== Segment start ==

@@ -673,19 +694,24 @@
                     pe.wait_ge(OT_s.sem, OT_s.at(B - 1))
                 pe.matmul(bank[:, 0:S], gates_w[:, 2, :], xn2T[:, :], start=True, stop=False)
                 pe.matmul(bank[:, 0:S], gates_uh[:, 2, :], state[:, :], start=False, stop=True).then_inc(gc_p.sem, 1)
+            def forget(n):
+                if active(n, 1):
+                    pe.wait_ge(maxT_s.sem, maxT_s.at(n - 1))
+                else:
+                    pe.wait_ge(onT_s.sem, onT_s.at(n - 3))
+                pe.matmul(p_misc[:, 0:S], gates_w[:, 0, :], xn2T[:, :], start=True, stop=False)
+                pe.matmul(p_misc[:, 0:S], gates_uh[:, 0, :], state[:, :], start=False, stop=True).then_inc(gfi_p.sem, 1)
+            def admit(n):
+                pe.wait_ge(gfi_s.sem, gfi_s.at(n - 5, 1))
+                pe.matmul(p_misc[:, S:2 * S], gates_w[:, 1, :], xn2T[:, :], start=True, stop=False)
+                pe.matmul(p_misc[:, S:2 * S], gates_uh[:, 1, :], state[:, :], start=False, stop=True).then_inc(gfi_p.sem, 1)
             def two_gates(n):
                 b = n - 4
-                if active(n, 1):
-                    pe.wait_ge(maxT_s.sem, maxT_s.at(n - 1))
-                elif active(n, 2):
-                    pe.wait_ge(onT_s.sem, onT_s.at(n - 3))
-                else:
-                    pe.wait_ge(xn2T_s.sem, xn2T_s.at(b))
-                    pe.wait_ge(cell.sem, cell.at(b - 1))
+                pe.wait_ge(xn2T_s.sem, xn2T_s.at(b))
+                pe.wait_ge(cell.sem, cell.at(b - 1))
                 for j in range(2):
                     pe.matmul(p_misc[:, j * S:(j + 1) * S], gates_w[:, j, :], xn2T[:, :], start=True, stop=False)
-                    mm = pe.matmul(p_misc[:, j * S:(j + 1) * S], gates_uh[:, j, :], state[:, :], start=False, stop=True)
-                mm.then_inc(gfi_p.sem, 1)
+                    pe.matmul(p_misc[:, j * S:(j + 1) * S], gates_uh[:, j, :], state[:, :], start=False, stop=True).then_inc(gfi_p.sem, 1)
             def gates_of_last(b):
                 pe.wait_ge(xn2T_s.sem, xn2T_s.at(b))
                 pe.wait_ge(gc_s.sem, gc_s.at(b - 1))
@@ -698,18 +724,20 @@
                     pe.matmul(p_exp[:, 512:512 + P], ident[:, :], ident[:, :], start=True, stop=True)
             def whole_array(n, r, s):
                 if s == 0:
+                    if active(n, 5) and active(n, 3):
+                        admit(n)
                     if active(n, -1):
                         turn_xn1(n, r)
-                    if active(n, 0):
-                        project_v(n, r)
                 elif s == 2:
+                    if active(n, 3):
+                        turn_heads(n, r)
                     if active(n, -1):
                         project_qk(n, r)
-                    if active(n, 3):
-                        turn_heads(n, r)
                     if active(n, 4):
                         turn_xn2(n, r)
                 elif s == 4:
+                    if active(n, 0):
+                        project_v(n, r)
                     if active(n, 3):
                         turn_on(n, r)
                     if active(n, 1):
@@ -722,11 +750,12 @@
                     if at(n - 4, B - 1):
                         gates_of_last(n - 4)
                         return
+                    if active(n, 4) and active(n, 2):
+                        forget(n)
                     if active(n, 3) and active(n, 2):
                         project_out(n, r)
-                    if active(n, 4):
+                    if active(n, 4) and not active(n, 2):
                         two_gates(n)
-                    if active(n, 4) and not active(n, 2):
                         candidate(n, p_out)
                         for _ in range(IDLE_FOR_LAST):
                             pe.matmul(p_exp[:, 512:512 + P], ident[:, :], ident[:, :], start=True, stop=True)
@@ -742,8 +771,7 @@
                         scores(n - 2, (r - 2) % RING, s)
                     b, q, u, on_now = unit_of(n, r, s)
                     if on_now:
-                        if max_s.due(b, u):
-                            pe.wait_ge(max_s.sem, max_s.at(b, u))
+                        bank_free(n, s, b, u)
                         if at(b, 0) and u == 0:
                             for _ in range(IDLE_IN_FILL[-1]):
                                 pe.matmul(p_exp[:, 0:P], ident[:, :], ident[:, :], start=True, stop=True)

== Segment end ==

Give the complete listing again, exactly as it appears above.

■ Answer to the problem:
@@ -673,19 +694,24 @@
                     pe.wait_ge(OT_s.sem, OT_s.at(B - 1))
                 pe.matmul(bank[:, 0:S], gates_w[:, 2, :], xn2T[:, :], start=True, stop=False)
                 pe.matmul(bank[:, 0:S], gates_uh[:, 2, :], state[:, :], start=False, stop=True).then_inc(gc_p.sem, 1)
+            def forget(n):
+                if active(n, 1):
+                    pe.wait_ge(maxT_s.sem, maxT_s.at(n - 1))
+                else:
+                    pe.wait_ge(onT_s.sem, onT_s.at(n - 3))
+                pe.matmul(p_misc[:, 0:S], gates_w[:, 0, :], xn2T[:, :], start=True, stop=False)
+                pe.matmul(p_misc[:, 0:S], gates_uh[:, 0, :], state[:, :], start=False, stop=True).then_inc(gfi_p.sem, 1)
+            def admit(n):
+                pe.wait_ge(gfi_s.sem, gfi_s.at(n - 5, 1))
+                pe.matmul(p_misc[:, S:2 * S], gates_w[:, 1, :], xn2T[:, :], start=True, stop=False)
+                pe.matmul(p_misc[:, S:2 * S], gates_uh[:, 1, :], state[:, :], start=False, stop=True).then_inc(gfi_p.sem, 1)
             def two_gates(n):
                 b = n - 4
-                if active(n, 1):
-                    pe.wait_ge(maxT_s.sem, maxT_s.at(n - 1))
-                elif active(n, 2):
-                    pe.wait_ge(onT_s.sem, onT_s.at(n - 3))
-                else:
-                    pe.wait_ge(xn2T_s.sem, xn2T_s.at(b))
-                    pe.wait_ge(cell.sem, cell.at(b - 1))
+                pe.wait_ge(xn2T_s.sem, xn2T_s.at(b))
+                pe.wait_ge(cell.sem, cell.at(b - 1))
                 for j in range(2):
                     pe.matmul(p_misc[:, j * S:(j + 1) * S], gates_w[:, j, :], xn2T[:, :], start=True, stop=False)
-                    mm = pe.matmul(p_misc[:, j * S:(j + 1) * S], gates_uh[:, j, :], state[:, :], start=False, stop=True)
-                mm.then_inc(gfi_p.sem, 1)
+                    pe.matmul(p_misc[:, j * S:(j + 1) * S], gates_uh[:, j, :], state[:, :], start=False, stop=True).then_inc(gfi_p.sem, 1)
             def gates_of_last(b):
                 pe.wait_ge(xn2T_s.sem, xn2T_s.at(b))
                 pe.wait_ge(gc_s.sem, gc_s.at(b - 1))
@@ -698,18 +724,20 @@
                     pe.matmul(p_exp[:, 512:512 + P], ident[:, :], ident[:, :], start=True, stop=True)
             def whole_array(n, r, s):
                 if s == 0:
+                    if active(n, 5) and active(n, 3):
+                        admit(n)
                     if active(n, -1):
                         turn_xn1(n, r)
-                    if active(n, 0):
-                        project_v(n, r)
                 elif s == 2:
+                    if active(n, 3):
+                        turn_heads(n, r)
                     if active(n, -1):
                         project_qk(n, r)
-                    if active(n, 3):
-                        turn_heads(n, r)
                     if active(n, 4):
                         turn_xn2(n, r)
                 elif s == 4:
+                    if active(n, 0):
+                        project_v(n, r)
                     if active(n, 3):
                         turn_on(n, r)
                     if active(n, 1):
@@ -722,11 +750,12 @@
                     if at(n - 4, B - 1):
                         gates_of_last(n - 4)
                         return
+                    if active(n, 4) and active(n, 2):
+                        forget(n)
                     if active(n, 3) and active(n, 2):
                         project_out(n, r)
-                    if active(n, 4):
+                    if active(n, 4) and not active(n, 2):
                         two_gates(n)
-                    if active(n, 4) and not active(n, 2):
                         candidate(n, p_out)
                         for _ in range(IDLE_FOR_LAST):
                             pe.matmul(p_exp[:, 512:512 + P], ident[:, :], ident[:, :], start=True, stop=True)
@@ -742,8 +771,7 @@
                         scores(n - 2, (r - 2) % RING, s)
                     b, q, u, on_now = unit_of(n, r, s)
                     if on_now:
-                        if max_s.due(b, u):
-                            pe.wait_ge(max_s.sem, max_s.at(b, u))
+                        bank_free(n, s, b, u)
                         if at(b, 0) and u == 0:
                             for _ in range(IDLE_IN_FILL[-1]):
                                 pe.matmul(p_exp[:, 0:P], ident[:, :], ident[:, :], start=True, stop=True)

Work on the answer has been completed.